Interpretation of Probability, Yet Again

In my previous post, I mentioned that my "
personalized "bayesian frequentist" interpretation of probability was struck down by the news that frequentism conflicts with the standard axioms of probability." The issue needs more consideration, so this post will discuss it exclusively.

To that end, I've found a very interesting article on the subject.

The information I had found previously went something like this. The simplistic frequentist position is to say that the probability of an event is the fraction of times it occurs in some set. This is problematic mainly because if we flip a coin five times and get the fractions heads=1/5 and tails=4/5, we can attribute these fractions to chance. We don't automatically believe that the "real" probability of heads is 1/5.

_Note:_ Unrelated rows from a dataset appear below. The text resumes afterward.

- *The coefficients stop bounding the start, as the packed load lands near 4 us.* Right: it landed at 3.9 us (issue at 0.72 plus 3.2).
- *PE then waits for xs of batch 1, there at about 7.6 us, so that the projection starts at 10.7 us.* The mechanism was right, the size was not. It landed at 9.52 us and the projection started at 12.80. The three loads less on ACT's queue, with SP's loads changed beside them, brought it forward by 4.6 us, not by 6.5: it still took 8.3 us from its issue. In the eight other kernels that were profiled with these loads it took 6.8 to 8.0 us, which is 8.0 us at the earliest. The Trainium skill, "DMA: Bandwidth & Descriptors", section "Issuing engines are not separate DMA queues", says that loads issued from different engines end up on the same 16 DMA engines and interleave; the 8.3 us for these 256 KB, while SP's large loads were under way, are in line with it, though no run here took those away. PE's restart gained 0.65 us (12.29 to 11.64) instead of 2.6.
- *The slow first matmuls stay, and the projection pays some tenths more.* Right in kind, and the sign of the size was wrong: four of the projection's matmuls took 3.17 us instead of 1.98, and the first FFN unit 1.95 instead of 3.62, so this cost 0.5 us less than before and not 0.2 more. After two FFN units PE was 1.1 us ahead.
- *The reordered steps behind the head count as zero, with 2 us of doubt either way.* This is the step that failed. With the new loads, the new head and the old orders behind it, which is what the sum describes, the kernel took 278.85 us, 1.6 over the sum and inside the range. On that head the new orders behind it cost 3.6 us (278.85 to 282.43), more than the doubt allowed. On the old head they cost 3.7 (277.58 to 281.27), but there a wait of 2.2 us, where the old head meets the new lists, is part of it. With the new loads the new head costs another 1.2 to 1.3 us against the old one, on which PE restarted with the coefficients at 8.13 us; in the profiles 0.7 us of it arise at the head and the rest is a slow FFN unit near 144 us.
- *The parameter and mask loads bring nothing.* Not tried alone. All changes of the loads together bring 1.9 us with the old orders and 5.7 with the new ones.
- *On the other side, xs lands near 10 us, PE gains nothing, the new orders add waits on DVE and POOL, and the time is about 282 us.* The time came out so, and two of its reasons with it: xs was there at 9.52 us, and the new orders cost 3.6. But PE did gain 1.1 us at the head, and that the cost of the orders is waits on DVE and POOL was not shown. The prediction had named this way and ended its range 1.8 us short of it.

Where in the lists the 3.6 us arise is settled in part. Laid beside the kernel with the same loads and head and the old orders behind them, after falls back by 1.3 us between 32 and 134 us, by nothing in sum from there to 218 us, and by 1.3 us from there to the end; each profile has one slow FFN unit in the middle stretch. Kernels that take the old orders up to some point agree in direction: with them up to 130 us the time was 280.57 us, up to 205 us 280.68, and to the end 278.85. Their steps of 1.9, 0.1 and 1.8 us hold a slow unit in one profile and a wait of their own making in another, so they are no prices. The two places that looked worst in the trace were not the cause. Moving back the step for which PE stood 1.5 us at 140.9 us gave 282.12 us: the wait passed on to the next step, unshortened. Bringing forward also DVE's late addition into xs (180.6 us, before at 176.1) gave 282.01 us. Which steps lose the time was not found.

Revision 1 of the frequentist view changes the definition to "limiting frequency": the probability is the fraction we would get if we kept at it. The limiting frequency does not always exist. For example, consider a sequence containing As and Bs, starting with ABBAAAABBBBBBBB... Each time, the number of same letters in a row doubles. The ratio of A to B will wave back and forth forever, never settling. So by definition, probabilities only apply to sequences for which the limiting frequency exists.

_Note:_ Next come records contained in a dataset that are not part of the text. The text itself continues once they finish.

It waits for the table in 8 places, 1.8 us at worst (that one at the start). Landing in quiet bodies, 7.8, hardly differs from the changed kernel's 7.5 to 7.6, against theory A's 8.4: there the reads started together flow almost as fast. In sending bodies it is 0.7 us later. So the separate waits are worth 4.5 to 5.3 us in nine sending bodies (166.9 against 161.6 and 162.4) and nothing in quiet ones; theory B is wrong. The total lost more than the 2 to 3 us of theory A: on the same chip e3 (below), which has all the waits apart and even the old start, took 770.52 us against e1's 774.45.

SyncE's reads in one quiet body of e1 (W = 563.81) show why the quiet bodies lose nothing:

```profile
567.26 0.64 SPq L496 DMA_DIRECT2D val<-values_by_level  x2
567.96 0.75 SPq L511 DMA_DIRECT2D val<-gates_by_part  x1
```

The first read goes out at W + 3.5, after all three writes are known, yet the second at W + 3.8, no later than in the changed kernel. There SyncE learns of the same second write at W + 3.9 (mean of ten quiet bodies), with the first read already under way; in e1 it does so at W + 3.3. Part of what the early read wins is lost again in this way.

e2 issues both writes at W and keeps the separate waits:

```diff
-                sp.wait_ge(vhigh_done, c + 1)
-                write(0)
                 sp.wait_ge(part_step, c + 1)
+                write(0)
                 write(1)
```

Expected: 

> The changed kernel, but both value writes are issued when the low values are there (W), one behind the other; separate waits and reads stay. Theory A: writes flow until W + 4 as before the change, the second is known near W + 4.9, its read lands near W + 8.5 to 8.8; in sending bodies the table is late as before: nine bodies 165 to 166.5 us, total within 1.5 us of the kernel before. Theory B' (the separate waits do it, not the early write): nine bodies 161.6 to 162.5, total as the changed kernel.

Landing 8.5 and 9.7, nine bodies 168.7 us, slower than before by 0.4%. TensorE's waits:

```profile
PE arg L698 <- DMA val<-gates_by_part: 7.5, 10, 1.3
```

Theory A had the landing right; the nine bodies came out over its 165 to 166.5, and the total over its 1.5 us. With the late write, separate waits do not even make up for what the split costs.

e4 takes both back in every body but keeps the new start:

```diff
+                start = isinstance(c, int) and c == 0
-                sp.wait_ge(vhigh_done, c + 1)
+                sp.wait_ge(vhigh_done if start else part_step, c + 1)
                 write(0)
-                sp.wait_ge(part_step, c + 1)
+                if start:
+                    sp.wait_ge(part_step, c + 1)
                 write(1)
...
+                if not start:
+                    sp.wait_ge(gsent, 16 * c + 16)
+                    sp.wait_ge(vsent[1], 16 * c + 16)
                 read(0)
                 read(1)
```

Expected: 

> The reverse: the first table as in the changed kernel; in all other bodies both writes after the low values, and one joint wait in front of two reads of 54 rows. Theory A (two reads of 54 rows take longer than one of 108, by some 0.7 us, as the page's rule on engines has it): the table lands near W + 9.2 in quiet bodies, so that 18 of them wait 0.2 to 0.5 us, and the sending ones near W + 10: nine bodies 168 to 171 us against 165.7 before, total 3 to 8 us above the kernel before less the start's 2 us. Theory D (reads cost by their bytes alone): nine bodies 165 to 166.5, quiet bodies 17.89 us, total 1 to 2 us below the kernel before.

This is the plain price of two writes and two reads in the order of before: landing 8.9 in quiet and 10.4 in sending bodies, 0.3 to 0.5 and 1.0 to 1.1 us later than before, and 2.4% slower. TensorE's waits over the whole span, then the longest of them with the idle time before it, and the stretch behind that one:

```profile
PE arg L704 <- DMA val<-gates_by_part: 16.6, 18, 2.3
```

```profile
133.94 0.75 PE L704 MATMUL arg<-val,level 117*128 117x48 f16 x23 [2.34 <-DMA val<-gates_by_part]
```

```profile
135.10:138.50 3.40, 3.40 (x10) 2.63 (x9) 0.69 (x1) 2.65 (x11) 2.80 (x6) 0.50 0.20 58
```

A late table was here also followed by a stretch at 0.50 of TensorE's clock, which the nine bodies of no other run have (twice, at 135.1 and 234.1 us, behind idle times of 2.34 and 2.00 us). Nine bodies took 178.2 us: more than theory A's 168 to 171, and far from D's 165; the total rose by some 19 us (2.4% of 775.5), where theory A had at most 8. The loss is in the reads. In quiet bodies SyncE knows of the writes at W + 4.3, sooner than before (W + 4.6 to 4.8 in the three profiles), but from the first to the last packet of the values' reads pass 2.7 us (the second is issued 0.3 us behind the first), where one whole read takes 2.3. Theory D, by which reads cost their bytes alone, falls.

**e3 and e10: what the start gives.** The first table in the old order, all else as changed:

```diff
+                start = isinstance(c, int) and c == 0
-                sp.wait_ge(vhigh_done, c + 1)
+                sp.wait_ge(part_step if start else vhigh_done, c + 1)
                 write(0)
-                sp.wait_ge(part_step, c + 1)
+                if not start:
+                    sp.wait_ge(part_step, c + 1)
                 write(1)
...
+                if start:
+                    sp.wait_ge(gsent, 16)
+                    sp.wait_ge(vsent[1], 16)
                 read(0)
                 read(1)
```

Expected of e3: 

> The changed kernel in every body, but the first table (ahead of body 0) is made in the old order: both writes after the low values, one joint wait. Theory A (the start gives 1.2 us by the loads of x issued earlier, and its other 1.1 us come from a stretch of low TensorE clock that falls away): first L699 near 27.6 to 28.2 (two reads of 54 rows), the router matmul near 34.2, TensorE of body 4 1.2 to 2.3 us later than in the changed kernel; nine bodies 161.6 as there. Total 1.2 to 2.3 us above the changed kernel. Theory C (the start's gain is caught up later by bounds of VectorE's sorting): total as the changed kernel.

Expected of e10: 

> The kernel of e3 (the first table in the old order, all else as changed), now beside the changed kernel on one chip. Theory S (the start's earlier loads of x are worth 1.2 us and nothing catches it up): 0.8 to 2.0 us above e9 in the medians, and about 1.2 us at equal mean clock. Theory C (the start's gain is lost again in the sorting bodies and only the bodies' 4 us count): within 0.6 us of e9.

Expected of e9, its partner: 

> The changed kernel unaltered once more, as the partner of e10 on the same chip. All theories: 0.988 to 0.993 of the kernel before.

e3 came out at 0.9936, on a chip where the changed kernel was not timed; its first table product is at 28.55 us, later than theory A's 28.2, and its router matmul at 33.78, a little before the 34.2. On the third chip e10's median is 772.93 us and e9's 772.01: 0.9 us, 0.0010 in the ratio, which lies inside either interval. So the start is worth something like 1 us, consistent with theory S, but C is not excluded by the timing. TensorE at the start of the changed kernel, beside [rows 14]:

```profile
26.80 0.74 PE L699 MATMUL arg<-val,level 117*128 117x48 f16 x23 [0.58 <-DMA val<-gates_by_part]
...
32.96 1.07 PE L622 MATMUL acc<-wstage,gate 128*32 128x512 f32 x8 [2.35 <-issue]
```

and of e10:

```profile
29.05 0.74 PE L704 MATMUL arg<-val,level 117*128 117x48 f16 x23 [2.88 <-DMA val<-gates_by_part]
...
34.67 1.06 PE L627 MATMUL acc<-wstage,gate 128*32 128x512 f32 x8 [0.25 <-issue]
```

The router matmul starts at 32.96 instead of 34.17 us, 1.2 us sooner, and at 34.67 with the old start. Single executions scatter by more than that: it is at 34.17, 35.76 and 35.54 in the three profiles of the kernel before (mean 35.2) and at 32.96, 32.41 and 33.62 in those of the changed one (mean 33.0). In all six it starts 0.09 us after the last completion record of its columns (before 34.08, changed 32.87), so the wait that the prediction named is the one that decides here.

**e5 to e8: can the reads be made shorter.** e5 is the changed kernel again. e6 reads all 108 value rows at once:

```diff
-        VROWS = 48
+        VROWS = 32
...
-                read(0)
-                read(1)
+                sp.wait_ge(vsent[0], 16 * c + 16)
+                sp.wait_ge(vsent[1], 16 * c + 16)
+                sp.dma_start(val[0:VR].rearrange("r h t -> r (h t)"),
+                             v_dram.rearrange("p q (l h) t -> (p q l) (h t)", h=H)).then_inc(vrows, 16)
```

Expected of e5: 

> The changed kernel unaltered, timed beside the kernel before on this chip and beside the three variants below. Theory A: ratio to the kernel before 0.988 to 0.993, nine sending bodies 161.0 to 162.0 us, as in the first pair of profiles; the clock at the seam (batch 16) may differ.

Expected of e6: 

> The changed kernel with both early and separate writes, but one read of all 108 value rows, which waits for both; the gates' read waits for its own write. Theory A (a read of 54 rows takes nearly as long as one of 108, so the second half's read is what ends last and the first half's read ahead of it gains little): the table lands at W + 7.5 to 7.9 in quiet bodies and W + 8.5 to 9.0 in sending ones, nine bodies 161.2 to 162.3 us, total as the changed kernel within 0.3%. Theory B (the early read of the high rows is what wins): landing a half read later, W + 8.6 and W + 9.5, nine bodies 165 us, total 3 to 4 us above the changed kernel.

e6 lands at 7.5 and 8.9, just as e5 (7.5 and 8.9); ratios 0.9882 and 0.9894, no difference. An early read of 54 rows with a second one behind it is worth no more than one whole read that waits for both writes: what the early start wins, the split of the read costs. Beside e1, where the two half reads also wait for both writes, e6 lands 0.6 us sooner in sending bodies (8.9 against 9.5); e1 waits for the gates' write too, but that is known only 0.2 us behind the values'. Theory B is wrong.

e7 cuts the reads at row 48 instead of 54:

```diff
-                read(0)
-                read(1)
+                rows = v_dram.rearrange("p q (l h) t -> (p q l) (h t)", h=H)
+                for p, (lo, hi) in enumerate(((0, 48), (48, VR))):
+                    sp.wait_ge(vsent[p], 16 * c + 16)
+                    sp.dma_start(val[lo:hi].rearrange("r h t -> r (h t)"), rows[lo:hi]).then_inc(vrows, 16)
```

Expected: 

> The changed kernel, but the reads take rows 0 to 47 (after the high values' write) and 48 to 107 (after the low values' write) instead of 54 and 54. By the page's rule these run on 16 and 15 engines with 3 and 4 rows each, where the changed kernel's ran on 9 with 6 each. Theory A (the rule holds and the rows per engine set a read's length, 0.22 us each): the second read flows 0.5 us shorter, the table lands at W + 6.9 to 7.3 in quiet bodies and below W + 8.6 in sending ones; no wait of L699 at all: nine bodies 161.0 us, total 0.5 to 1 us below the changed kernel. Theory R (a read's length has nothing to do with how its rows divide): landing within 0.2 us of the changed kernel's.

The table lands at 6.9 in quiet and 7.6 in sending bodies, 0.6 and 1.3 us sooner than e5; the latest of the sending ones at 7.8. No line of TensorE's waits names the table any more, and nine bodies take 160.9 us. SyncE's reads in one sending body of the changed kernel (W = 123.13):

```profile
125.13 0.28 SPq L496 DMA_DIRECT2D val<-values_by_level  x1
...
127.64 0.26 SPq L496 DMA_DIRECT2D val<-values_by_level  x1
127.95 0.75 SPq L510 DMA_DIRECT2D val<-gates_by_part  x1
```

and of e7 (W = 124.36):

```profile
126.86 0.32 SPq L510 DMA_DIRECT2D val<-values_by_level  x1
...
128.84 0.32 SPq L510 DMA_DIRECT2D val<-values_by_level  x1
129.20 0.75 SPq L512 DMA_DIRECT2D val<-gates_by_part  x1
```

This is better, but it still isn't quite right. There are two problems. First, a coin could land on heads every even flip and tails every odd flip. The limiting fraction for both sides would be 1/2, but this is obviously not a random sequence. So the requirement that there is a limiting frequency is not enough to guarantee that the sequence is probabilistic. Second, it is possible to re-order an infinite sequence to make the limiting frequencies different. With the same alternating heads/tails sequence, we could reorder as follows: group heads together in pairs by moving them backwards, but keep tails isolated. This makes the limiting frequency of heads 2/3. It seems odd that the probability would change when we're just counting in a different order.

To fix this, von Mises defined something called a "collective". Before reading the paper, I knew that a collective had the additional property that any subsequence chosen without knowledge of where the heads were and where the tails were would have the same limit frequencies. I had also read that the resulting theory was inconsistant with the standard axioms of probability. I wondered: if this definition is inconsistant with the standard axiomization, what sort of alternative probability theory does it yield?

What the paper immediately revealed was that the collective-based definition of probability was a competitor to the now-standard axiomization, Kolmogorov's axiomization. It is not surprising, then, that the two are inconsistant with eachother. Where the two differ, von Mises preferred the collection-based account. It is not hard to see why; his account is grounded in a mathematical concept of a random sequence, while Kolmogorov's axioms simply tell us how probabilities must be calculated, without any explanation of what a probability means.

Mainly, the notion of a collective is weaker; it does not allow us to prove as much. For example, it is quite possible that a coin being flipped approaches the correct frequency "from above": with only a finite number of exceptions, the ratio of heads at any finite time can be greater than 1/2, although it gets to 1/2 as we keep going. Perhaps a stonger notion of random sequence is needed, then. But I do think the von Mises approach of defining random sequences first, and then probabilities, seems like a better foundation. I wonder: is there any definition of randomness from which the Kolmogorov axioms automatically follow?